Email Alerts: If you are NOT receiving emails from me alerting you each time there is a new posting on Jackspotpourri, just send me your email address and we’ll see that you do. And if you are forwarding a posting to someone, you might suggest that they do the same, so they will be similarly alerted. You can pass those email addresses to me by email at jacklippman18@gmail.com

More on the Sources of Information on Jackspotpourri: 

The sources of information used by Jackspotpourri include a delivered daily ‘paper’ newspaper (now becoming the South Florida Sun Sentinel) and what appears in my daily email. Be aware that when I open that email, I take these steps: 
1. I quickly scan the sources of the dozen or two emails I still get each day at my old email address to see from where they are being sent. Most are from vendors which I may have used years ago. Without reading 99% of them, I usually immediately delete them. 
 2. I then go to the email arriving at jacklippman18@gmail.com. Gmail enables ‘Promotion’ emails to be so designated and separated out. I believe their criteria are whether or not they end up asking for donations or if they are no more than advertisements. I ignore most of these ‘Promotion’ emails without reading them, deleting them. A very few, perhaps one or two a day, get moved over to the two or three dozen other emails which I will actually open. 
 3. Then I read my email. 

Besides email, my other source of information is the Google search engine (or other search engines) where I can look up any subject I want. 

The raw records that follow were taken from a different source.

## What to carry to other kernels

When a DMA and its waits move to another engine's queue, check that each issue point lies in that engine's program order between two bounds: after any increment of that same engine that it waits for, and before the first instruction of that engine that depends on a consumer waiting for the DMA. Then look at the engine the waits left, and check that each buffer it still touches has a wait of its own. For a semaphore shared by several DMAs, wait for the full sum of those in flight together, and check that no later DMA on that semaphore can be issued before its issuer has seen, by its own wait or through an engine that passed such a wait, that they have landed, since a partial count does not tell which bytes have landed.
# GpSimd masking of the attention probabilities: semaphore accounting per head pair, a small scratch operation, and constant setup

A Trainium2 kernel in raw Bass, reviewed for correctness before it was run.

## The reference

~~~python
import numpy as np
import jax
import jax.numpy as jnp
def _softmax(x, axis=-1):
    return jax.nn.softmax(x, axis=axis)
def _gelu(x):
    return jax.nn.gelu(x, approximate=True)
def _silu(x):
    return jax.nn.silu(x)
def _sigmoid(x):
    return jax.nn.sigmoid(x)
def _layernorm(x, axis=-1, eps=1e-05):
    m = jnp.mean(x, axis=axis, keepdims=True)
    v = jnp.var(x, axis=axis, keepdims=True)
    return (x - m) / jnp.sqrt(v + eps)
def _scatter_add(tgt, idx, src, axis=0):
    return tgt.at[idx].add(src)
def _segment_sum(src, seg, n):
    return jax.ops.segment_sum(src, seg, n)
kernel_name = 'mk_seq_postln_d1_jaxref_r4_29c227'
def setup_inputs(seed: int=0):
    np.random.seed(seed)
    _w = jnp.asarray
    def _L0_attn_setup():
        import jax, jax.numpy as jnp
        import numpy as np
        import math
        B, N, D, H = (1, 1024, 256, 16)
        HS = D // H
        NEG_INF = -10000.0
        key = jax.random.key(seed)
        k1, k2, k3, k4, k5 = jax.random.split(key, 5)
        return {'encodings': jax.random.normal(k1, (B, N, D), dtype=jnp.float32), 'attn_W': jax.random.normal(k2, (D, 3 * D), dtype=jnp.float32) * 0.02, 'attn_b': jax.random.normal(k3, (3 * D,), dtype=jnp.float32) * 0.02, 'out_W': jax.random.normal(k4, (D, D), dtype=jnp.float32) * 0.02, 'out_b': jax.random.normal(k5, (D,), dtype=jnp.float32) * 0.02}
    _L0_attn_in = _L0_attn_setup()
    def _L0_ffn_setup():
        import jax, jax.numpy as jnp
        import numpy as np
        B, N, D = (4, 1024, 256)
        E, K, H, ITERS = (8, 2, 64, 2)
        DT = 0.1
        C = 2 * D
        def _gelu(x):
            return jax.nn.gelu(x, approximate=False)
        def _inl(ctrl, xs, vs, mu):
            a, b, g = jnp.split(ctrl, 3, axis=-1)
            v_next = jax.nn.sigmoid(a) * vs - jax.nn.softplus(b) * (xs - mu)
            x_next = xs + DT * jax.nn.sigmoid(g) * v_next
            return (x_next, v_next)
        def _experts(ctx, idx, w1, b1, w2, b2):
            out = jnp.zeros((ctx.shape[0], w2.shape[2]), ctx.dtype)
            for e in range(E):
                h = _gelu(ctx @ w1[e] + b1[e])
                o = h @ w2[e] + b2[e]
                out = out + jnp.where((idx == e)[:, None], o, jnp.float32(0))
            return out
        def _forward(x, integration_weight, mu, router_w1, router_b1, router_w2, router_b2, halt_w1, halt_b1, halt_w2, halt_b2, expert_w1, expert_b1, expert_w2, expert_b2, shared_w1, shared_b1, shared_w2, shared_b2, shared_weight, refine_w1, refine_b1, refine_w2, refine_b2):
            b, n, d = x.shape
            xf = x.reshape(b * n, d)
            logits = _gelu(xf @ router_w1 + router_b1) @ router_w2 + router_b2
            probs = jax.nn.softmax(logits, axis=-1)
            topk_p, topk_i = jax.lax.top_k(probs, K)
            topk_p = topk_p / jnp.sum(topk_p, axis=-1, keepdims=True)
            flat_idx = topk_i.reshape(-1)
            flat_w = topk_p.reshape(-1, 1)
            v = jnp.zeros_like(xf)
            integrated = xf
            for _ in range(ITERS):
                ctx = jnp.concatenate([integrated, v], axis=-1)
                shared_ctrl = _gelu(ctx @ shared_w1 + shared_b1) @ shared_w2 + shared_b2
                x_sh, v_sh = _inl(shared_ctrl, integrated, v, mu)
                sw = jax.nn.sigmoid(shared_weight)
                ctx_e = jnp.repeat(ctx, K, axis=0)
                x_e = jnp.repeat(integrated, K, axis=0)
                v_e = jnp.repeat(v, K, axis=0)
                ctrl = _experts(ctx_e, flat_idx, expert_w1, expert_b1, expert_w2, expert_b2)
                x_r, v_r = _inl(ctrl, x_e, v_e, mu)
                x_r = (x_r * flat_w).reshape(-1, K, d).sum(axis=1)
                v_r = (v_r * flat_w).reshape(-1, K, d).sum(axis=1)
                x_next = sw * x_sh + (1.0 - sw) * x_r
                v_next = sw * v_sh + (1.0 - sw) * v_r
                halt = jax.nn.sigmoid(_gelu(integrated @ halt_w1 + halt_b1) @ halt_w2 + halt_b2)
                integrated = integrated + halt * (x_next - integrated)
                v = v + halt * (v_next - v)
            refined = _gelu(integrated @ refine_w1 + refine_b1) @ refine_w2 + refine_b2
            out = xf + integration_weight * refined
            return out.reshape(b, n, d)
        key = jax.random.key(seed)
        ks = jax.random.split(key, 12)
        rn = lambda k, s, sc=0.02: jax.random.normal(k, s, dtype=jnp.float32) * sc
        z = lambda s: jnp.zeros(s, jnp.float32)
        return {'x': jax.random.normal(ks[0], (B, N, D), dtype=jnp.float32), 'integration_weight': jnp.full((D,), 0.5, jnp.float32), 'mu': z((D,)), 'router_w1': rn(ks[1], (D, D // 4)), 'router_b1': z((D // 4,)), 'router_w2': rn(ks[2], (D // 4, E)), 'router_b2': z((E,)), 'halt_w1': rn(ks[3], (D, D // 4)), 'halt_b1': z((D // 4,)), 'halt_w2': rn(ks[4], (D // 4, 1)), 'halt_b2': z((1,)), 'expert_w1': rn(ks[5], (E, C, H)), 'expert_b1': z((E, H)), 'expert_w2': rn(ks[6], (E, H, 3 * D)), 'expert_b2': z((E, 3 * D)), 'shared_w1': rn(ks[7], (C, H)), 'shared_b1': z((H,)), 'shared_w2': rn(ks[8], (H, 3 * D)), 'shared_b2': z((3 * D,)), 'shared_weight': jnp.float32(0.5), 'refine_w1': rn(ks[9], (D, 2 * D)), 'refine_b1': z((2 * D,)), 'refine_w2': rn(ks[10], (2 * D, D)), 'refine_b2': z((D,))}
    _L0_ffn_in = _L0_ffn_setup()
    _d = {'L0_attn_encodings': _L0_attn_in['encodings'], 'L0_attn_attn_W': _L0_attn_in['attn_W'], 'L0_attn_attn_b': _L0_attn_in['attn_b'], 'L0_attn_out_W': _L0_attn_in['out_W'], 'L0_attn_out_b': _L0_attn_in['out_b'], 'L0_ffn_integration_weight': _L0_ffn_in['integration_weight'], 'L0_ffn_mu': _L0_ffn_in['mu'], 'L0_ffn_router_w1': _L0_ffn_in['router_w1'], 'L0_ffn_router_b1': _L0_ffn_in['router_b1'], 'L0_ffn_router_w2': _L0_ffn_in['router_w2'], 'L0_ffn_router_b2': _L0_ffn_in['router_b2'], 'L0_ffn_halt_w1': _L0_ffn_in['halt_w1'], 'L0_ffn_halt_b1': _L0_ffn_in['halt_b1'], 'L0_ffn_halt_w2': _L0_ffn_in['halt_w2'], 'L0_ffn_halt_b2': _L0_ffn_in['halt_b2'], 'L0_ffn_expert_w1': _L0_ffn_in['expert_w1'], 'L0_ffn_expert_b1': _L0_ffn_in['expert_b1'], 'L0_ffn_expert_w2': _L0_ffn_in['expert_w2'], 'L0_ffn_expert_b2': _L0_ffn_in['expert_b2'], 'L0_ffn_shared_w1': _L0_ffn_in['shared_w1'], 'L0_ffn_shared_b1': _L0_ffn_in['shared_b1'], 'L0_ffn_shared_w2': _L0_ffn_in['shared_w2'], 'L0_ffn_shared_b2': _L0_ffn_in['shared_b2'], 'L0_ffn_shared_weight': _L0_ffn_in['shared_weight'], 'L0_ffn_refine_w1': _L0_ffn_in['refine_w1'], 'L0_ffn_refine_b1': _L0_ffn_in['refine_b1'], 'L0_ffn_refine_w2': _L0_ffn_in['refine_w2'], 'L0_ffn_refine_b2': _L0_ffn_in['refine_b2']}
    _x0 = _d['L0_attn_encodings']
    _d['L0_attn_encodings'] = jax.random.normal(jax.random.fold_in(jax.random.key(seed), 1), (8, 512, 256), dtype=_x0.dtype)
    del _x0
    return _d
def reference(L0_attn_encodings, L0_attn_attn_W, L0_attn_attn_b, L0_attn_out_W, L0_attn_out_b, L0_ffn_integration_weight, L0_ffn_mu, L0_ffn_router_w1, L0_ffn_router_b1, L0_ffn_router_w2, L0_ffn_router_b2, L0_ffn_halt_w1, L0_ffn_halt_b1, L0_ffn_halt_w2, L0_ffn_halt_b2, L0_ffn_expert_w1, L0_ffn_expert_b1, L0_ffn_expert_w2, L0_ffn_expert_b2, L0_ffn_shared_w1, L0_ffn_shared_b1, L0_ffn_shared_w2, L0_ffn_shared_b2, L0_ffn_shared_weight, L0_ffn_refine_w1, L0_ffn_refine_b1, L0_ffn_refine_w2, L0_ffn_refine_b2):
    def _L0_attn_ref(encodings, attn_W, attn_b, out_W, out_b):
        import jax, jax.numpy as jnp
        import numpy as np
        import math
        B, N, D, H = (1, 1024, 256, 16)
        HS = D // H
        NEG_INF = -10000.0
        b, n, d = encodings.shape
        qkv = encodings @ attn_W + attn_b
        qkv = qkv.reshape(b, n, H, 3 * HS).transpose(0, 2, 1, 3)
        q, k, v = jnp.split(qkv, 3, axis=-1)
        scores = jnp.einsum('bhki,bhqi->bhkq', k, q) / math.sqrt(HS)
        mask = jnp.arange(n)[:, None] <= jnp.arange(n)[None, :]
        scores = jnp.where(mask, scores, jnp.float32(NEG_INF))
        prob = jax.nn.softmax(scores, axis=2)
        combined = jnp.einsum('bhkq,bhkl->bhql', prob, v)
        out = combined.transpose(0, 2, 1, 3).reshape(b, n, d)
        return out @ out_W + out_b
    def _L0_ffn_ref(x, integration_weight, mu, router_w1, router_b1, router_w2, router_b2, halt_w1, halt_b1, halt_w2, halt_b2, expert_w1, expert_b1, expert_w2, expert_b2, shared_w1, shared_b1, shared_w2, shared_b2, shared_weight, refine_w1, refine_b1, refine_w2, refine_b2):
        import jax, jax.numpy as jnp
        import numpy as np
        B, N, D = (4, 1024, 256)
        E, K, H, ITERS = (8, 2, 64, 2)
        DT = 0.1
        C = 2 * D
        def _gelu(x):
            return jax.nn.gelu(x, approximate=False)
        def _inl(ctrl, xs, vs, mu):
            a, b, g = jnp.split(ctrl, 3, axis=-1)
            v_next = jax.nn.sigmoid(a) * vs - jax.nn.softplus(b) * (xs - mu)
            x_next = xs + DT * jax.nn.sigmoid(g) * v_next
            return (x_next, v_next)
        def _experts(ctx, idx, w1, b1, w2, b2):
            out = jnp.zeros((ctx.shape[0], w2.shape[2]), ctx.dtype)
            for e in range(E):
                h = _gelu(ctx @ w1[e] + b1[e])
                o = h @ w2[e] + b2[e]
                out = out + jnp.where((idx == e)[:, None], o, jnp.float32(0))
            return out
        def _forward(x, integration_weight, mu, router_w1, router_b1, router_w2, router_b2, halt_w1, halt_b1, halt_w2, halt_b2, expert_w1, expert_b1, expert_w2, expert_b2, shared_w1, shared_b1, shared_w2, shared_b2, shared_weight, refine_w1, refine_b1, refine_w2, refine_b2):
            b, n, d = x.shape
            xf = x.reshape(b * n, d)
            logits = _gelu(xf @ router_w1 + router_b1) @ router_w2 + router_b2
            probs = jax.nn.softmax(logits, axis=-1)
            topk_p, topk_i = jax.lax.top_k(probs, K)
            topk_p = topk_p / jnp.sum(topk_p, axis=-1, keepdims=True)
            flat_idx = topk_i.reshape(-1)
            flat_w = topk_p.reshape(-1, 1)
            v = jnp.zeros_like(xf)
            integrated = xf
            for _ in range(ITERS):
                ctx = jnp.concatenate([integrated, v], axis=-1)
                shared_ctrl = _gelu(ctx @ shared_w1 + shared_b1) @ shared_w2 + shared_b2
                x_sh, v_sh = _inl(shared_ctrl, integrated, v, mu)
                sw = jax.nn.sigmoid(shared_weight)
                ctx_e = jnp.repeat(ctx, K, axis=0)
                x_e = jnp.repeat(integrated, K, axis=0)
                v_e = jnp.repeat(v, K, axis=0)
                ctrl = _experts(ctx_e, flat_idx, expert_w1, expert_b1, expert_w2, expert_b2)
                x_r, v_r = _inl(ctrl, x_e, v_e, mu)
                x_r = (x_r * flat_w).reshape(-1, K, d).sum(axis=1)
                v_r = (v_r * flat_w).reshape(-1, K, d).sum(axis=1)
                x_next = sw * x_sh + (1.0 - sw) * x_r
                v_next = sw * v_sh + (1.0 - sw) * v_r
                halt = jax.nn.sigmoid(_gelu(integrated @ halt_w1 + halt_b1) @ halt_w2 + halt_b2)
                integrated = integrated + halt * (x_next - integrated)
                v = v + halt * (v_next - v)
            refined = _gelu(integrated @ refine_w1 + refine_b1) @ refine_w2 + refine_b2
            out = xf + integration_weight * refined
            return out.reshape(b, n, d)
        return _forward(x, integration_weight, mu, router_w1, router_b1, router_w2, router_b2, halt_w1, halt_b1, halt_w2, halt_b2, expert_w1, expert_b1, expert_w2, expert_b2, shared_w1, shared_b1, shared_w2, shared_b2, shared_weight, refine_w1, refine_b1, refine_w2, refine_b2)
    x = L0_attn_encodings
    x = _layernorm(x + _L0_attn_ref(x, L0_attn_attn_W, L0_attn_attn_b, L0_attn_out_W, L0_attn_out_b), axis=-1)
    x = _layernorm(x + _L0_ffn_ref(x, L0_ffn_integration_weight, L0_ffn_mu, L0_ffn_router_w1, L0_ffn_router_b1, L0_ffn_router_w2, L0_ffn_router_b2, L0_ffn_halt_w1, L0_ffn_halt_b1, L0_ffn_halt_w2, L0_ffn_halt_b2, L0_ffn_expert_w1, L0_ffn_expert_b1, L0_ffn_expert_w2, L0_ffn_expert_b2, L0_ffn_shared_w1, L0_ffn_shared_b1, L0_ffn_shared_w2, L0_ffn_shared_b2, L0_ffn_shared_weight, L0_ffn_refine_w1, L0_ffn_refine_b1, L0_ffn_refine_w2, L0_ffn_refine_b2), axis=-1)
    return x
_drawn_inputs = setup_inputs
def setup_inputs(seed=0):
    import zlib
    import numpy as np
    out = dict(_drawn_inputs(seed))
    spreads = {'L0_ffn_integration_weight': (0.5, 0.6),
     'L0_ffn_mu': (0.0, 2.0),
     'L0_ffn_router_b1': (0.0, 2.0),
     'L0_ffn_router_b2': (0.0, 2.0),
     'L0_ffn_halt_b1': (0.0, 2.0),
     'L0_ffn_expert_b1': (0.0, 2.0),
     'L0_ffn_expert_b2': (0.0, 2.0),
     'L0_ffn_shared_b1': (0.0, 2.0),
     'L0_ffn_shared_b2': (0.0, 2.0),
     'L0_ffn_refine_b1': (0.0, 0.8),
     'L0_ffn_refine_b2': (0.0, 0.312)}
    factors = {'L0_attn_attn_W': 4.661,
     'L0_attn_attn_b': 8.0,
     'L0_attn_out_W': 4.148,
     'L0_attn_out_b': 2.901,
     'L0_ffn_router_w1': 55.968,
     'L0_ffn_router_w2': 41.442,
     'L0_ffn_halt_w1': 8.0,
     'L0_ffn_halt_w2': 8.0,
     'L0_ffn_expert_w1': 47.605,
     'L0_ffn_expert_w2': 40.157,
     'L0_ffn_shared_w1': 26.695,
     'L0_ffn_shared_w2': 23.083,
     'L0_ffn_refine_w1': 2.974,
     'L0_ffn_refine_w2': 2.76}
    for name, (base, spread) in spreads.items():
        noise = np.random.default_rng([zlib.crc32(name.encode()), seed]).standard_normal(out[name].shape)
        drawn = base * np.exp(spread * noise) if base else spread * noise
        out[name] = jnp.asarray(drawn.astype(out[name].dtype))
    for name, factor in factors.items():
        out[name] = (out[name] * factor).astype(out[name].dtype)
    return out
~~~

Lately, these search results have been headed by a very generalized summary clearly labeled as being developed by AI (Artificial Intelligence). On occasion I might use such search results, but when I do, I will say that I am doing so. Generally, however, I try not to use such summaries in preparing Jackspotpourri. After such ‘AI’ search results, there follows the other results of my search. Unlike the anonymous AI-generated summaries, the sources of these results are clearly indicated, giving them a greater credibility than the AI summary. 

I feel that It comes down to who YOU want to be in the driver’s seat in seeking information: yourself or something else (Artificial Intelligence), the structure of which somewhere along the way had to have been created by others, with whose identity I am neither familiar nor comfortable. At least when I read a column by Timothy Snyder, for example, I know from where it comes, and to some extent, what to expect. Caution should be exercised in using Artificial Intelligence. 

JL 

                                                          * * * *

Wednesday, August 13, 2025

August 13, 2025 - Fear, Advice for Democrats, Sleepless Dictators, ‘Dragons,’ and Switching Newspapers

 

                                                        * * * 
The Politics of Fear




The following piece appeared in the New Yorker magazine’ ‘Talk of the Town,’ recently. The author is that magazine’s editor, David Remnick. It describes how the President has always used ‘fear’ as one of his tools. Remnick points out that “As a Presidential candidate, Donald Trump made his world view plain: there was ‘us’ and there was ‘them’ and that once he was in the White House, the fear factor would prevail.”  To read it, and I strongly recommend that you do, CLICK HERE or copy and paste https://www.newyorker.com/magazine/2025/08/11/the-politics-of-fear on your device’s browser line. 

For those who are among ‘them,’ it should sound familiar and for those who believe they are among Trump’s ‘us,’ it offers an awakening. 

JL 

                                                     * * * 

Bet You Never Heard of Mike Nellis

A course of action for Democrats is offered by Mike Nellis in his postings. Copy and paste https://endlessurgency.com/ on your browser line or CLICK HERE.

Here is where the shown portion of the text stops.